Personal information
- Nationality: South Korean
- Born: 4 April 1986 (age 39) Jecheon, North Chungcheong Province, South Korea
- Height: 1.98 m (6 ft 6 in)
- Weight: 89 kg (196 lb)
- Spike: 327 cm (129 in)
- Block: 315 cm (124 in)
- College / University: Kyung Hee University

Volleyball information
- Position: Middle blocker
- Current club: Daejeon Samsung Bluefangs
- Number: 17

Career
| Years | Teams |
| 2008–2017 2017– | Woori Card Wibee Samsung Fire Bluefangs |

National team
| 2008– | South Korea |

Honours
Representing South Korea
Asian Games
| Bronze medal – third place | 2014 Incheon |  |
Asian Championship
| Silver medal – second place | 2013 Dubai |  |
AVC Cup
| Gold medal – first place | 2014 Almaty |  |

= Park Sang-ha =

South Korean volleyball player (born 1986)

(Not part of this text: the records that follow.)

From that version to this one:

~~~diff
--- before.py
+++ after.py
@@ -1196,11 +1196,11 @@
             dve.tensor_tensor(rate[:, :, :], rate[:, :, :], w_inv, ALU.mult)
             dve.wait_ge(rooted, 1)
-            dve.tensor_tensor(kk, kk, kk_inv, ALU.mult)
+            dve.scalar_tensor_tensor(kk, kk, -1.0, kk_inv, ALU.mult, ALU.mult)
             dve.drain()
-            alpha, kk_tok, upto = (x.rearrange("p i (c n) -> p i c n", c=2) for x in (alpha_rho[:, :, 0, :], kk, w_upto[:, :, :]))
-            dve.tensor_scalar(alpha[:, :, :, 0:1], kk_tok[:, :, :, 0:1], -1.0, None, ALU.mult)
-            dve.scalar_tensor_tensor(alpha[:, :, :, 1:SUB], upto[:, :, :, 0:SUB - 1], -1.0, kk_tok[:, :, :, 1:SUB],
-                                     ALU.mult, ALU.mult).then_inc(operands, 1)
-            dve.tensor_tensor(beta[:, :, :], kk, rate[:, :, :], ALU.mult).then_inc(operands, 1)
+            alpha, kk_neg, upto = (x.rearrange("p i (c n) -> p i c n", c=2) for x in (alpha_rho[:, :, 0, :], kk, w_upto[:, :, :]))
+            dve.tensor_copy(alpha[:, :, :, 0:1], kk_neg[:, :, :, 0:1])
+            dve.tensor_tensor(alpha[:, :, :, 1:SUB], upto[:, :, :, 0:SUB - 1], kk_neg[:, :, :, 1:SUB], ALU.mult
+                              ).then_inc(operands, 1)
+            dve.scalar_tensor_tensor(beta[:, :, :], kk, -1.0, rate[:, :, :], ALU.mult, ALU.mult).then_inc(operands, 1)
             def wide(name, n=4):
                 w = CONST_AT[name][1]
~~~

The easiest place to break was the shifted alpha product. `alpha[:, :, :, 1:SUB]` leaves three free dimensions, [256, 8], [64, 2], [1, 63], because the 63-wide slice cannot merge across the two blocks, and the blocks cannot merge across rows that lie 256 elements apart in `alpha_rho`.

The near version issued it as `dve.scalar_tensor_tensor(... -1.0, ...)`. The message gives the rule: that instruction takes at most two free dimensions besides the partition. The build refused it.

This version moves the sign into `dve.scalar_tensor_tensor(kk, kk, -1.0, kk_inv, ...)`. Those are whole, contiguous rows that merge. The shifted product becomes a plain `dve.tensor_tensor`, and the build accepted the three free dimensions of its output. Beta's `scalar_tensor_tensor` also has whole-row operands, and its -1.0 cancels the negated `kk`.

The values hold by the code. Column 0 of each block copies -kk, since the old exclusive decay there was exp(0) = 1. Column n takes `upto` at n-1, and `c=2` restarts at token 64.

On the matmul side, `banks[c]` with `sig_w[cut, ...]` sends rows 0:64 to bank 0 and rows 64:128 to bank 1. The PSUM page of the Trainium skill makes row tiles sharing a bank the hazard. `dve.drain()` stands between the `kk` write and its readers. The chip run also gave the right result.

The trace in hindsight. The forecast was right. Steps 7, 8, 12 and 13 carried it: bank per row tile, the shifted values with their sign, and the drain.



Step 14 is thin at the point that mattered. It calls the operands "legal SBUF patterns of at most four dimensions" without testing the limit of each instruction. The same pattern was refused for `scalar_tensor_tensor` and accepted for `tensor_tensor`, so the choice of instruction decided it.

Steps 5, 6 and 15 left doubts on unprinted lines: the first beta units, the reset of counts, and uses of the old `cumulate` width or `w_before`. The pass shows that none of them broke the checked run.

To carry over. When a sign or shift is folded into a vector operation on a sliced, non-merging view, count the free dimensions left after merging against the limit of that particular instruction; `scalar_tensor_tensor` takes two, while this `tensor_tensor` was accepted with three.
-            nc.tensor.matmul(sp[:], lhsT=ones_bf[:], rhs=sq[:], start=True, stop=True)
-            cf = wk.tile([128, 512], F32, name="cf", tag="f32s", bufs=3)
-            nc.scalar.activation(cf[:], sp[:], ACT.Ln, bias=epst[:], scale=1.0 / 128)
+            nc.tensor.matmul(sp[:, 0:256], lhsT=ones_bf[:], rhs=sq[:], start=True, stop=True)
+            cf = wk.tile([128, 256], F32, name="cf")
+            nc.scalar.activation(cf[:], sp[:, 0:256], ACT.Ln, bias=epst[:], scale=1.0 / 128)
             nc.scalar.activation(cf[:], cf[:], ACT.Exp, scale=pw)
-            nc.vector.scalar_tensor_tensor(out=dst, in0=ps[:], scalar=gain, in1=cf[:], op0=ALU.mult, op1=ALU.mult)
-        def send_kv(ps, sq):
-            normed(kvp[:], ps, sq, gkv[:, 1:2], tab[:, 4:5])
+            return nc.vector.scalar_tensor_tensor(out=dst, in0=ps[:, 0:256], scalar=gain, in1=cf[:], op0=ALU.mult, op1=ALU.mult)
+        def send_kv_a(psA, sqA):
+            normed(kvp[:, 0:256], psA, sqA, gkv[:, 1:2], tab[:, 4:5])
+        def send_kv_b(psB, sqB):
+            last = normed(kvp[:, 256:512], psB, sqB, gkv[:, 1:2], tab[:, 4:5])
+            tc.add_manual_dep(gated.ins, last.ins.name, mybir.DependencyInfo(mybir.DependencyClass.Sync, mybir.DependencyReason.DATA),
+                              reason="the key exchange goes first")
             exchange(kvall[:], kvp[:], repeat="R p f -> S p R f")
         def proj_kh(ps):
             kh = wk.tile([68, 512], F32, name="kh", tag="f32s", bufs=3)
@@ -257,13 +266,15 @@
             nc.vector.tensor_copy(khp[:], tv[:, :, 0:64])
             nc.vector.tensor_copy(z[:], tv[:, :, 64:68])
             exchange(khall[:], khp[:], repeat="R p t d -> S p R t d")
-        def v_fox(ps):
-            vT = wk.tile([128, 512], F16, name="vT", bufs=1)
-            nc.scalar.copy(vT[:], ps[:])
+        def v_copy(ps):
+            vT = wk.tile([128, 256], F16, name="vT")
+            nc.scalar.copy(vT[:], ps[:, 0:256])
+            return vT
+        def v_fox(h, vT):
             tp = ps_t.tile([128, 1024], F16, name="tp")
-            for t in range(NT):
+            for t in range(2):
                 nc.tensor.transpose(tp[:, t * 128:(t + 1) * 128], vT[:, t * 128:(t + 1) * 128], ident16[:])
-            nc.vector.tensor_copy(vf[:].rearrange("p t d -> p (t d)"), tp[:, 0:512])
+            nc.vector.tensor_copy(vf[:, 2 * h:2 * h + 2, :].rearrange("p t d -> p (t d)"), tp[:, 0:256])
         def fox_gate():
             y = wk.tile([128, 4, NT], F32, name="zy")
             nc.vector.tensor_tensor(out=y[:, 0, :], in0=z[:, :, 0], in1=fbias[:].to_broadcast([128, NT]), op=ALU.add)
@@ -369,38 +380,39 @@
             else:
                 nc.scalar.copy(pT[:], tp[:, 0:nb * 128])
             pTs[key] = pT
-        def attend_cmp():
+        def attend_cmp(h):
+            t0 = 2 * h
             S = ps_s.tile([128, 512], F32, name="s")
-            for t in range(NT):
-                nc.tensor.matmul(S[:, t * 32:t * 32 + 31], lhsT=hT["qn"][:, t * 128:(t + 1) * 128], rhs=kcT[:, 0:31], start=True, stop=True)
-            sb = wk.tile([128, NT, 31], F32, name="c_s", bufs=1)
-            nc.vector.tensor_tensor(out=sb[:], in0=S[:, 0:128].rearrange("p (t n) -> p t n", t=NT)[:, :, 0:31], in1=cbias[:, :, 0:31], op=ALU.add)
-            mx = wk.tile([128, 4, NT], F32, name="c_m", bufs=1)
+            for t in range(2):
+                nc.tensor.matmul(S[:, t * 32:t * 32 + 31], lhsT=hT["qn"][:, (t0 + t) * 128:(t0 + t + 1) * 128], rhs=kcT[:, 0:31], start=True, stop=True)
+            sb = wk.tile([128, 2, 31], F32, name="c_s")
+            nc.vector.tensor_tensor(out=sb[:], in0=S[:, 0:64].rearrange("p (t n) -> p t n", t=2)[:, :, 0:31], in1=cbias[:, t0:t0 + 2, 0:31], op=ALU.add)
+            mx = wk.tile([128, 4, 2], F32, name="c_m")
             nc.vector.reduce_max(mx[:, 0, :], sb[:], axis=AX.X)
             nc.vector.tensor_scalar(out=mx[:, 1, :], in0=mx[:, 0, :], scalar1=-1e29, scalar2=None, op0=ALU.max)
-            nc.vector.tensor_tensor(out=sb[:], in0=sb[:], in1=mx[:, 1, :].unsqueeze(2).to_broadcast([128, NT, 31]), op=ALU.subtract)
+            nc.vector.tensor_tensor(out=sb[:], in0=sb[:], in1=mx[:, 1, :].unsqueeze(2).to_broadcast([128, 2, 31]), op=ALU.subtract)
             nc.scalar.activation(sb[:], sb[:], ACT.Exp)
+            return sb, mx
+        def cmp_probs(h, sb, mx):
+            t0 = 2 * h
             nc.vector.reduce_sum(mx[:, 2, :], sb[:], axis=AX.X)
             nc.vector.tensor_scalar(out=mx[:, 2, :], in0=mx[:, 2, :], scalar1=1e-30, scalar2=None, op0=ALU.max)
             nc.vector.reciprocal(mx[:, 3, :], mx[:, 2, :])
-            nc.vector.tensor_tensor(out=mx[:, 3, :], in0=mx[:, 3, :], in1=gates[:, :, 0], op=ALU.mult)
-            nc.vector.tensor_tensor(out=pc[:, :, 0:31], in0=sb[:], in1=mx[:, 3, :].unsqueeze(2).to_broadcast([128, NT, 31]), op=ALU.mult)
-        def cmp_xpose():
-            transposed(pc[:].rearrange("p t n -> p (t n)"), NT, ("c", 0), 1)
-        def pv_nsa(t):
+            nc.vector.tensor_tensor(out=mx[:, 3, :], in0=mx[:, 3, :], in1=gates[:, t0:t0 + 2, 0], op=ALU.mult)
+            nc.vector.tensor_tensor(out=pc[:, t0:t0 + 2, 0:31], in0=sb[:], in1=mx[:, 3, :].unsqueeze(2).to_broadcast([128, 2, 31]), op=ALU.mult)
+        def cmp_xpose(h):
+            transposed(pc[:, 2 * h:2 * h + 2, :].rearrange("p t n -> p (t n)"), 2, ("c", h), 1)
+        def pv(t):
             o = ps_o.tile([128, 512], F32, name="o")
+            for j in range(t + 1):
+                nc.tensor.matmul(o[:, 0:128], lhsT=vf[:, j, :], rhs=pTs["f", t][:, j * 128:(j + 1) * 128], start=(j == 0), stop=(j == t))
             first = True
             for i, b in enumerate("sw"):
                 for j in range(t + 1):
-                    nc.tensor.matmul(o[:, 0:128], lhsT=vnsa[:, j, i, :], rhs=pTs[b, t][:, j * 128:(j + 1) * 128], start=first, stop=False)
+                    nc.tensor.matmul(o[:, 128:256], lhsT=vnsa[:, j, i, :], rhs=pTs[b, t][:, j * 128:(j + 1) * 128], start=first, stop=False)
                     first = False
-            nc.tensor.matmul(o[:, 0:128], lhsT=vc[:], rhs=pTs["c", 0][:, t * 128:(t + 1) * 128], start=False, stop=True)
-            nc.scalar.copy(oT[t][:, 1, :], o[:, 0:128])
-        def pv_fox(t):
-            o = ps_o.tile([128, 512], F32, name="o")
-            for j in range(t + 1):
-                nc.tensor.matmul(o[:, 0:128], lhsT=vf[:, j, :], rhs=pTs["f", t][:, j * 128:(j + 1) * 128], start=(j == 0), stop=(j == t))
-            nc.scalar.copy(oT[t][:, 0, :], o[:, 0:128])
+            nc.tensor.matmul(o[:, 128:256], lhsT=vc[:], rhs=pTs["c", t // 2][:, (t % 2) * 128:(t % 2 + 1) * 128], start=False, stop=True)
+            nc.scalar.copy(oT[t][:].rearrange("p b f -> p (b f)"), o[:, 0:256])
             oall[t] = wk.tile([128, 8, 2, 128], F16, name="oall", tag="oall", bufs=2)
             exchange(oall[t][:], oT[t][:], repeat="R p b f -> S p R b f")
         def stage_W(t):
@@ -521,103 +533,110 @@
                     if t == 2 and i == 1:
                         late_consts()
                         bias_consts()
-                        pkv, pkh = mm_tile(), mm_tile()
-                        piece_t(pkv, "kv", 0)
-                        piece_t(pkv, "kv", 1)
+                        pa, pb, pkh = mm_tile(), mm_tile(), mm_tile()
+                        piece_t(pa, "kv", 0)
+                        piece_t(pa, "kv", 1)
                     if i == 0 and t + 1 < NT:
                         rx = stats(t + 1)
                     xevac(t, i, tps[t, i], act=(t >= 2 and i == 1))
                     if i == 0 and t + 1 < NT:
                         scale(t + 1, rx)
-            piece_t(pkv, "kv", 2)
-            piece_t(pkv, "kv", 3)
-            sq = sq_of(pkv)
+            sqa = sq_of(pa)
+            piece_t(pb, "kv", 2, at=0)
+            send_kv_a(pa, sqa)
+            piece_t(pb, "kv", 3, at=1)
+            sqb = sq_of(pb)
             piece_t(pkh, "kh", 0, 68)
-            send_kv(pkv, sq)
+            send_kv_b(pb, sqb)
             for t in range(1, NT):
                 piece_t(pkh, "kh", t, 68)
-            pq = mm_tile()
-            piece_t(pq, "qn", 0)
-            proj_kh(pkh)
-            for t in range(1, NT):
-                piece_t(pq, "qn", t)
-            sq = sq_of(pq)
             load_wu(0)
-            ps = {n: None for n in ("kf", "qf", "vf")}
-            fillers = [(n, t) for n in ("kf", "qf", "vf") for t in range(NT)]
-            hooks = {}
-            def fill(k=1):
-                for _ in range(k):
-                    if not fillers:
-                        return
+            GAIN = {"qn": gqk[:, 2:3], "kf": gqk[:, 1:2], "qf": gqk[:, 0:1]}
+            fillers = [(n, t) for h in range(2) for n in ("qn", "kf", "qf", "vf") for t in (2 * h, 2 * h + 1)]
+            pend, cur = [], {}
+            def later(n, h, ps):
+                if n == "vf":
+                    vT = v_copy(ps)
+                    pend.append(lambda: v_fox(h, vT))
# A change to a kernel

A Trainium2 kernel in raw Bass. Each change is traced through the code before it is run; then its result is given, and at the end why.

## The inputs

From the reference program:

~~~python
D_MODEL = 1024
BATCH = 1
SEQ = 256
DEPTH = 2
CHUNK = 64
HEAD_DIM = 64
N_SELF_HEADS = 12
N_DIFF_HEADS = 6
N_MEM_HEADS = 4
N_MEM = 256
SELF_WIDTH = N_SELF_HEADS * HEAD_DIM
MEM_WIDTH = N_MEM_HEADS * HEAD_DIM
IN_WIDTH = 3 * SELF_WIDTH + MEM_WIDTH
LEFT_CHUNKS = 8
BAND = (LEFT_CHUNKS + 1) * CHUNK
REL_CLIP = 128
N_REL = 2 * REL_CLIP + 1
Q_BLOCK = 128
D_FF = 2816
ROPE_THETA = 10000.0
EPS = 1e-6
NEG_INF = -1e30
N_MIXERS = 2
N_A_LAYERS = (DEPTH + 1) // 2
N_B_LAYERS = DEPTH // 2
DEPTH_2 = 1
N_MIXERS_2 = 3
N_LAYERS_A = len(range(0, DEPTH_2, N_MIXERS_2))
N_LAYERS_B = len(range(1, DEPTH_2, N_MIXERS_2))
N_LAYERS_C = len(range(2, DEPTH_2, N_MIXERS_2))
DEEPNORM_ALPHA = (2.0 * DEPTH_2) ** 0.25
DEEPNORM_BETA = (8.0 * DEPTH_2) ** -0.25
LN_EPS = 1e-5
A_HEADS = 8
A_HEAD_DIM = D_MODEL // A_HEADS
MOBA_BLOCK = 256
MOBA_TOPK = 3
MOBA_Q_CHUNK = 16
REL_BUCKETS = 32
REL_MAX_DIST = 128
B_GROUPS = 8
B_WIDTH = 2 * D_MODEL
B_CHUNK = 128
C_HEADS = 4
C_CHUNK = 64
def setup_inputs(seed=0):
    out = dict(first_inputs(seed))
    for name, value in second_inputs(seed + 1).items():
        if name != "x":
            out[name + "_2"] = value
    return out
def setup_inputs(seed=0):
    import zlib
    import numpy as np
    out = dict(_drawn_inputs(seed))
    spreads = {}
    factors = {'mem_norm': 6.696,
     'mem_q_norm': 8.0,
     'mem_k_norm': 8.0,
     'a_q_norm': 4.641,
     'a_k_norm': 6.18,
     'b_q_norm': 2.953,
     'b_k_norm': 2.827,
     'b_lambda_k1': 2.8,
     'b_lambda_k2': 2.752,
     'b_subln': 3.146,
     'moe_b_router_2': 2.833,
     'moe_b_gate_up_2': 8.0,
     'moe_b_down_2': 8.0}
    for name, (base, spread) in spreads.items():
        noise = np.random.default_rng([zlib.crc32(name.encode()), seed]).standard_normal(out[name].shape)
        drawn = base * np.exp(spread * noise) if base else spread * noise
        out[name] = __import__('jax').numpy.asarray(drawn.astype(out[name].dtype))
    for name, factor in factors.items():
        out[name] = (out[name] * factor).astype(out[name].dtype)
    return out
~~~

Park Sang-ha (born 4 April 1986 in Jecheon, North Chungcheong Province) is a South Korean volleyball player. He currently plays as a middle blocker for the Daejeon Samsung Fire Bluefangs.

==Career==
===Clubs===
Park was selected fifth overall by the Woori Capital Dream Six in the 2008 V-League Draft.

Park began his club career as the opposite spiker when 6' 6" (1.98 m) setter Vlado Petković played in the team. Park converted his position to middle blocker as Petković left the team after the 2009–10 season.

After the 2016–17 season, Park was signed with the Samsung Fire Bluefangs as a free agent.

===National team===
As a senior at Kyung Hee University in 2008, Park was first selected for the South Korean senior national team to compete at the 2008 FIVB World League.